AWS Compute Blog

Run your Kubernetes Workloads on Amazon EC2 Spot Instances with Amazon EKS

Contributed by Madhuri Peri, Sr. EC2 Spot Specialist SA, and Shawn OConnor, AWS Enterprise Solutions Architect

Many organizations today are using containers to package source code and dependencies into lightweight, immutable artifacts that can be deployed reliably to any environment.

Kubernetes (K8s) is an open-source framework for automated scheduling and management of containerized workloads. In addition to master nodes, a K8s cluster is made up of worker nodes where containers are scheduled and run.

Amazon Elastic Container Service for Kubernetes (Amazon EKS) is a managed service that removes the need to manage the installation, scaling, or administration of master nodes and the etcd distributed key-value store.
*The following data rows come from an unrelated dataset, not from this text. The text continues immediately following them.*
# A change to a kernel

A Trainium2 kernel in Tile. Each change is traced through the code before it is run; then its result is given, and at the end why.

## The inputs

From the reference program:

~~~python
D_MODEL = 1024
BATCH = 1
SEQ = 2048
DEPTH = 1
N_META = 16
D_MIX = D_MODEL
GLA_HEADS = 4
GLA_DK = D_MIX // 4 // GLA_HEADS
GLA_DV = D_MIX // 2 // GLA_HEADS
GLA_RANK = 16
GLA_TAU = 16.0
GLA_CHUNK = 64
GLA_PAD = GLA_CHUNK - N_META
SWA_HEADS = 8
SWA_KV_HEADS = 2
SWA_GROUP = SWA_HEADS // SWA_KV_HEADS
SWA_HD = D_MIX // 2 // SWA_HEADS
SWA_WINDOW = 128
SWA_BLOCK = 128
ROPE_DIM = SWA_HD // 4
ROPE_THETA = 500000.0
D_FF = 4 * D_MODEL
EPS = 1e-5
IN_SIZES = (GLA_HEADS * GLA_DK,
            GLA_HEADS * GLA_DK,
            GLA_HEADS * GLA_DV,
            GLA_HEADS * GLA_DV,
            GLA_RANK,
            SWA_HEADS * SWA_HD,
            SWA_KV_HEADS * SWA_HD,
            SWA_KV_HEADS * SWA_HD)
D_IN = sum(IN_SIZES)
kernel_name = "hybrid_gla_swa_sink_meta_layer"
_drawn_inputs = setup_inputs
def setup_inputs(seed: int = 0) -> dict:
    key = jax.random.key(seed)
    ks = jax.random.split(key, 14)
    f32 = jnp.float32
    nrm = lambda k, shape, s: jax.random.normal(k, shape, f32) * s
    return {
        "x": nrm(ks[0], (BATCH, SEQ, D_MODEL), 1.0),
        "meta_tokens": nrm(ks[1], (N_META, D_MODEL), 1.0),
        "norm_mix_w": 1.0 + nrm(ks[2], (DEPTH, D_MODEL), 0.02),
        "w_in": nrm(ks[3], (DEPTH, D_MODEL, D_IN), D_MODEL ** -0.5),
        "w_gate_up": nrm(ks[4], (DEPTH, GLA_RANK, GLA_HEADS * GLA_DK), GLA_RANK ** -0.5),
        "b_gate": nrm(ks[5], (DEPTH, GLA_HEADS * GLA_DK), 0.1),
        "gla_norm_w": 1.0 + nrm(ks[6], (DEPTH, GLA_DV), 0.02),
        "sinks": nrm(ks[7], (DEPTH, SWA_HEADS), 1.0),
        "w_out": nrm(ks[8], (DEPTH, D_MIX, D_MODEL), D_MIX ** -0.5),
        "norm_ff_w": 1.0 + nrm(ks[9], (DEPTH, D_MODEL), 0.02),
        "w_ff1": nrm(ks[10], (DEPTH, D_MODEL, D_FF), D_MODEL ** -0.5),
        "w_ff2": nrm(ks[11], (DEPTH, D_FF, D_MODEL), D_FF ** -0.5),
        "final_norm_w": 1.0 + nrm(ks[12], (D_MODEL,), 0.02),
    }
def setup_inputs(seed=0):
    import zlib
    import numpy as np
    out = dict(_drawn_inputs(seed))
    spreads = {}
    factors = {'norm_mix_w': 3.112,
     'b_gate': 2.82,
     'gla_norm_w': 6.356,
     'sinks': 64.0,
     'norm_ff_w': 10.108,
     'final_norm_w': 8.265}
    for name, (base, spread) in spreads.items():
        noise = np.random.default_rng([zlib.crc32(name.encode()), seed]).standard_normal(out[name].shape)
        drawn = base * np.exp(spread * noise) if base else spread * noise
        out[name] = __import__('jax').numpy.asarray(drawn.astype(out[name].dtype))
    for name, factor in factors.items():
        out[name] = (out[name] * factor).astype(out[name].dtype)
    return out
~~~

It provides a highly available and secure K8s control plane.

This post demonstrates how to use Spot Instances as K8s worker nodes, and shows the areas of provisioning, automatic scaling, and handling interruptions (termination) of K8s worker nodes across your cluster.

What this post does not cover

This post focuses primarily on EC2 instance scaling. This post also assumes a default interruption mode of terminate for EC2 instances, though there are other interruption types, stop and hibernate. For stateless K8s sessions, I recommend choosing the interruption mode of terminate.

Spot Instances

Amazon EC2 Spot Instances are spare EC2 capacity that offer discounts of 70-90% over On-Demand prices. The Spot price is determined by term trends in supply and demand and the amount of On-Demand capacity on a particular instance size, family, Availability Zone, and AWS Region.

If the available On-Demand capacity of a particular instance type is depleted, the Spot Instance is sent an interruption notice two minutes ahead to gracefully wrap up things. I recommend a diversified fleet of instances, with multiple instance types created by Spot Fleets or EC2 Fleets.

You can use Spot Instances for various fault-tolerant and flexible applications. In a workload that uses container orchestration and management platforms like EKS or Amazon Elastic Container Service (Amazon ECS), the schedulers have built-in mechanisms to identify any pods or containers on these interrupted EC2 instances. The interrupted pods or containers are then replaced on other EC2 instances in the cluster.

Solution architecture

There are three goals to accomplish with this solution:

  1.  The cluster must scale automatically to match the demands of an application.
  2. Optimize for cost by using Spot Instances.
  3. The cluster must be resilient to Spot Instance interruptions.

These goals are accomplished with the following components:

Solution component Role in solution Code Deployment
Cluster Autoscaler Scales EC2 instances in or out Open source K8s pod DaemonSet on On-Demand Instances
Auto Scaling group Provisions Spot or On-Demand Instances AWS Via CloudFormation
Spot Instance interrupt handler Sets K8s nodes to drain state, when the Spot Instance is interrupted Open source K8s pod DaemonSet on all K8s nodes with the label lifecycle=EC2Spot

Here’s a diagram of the solution architecture.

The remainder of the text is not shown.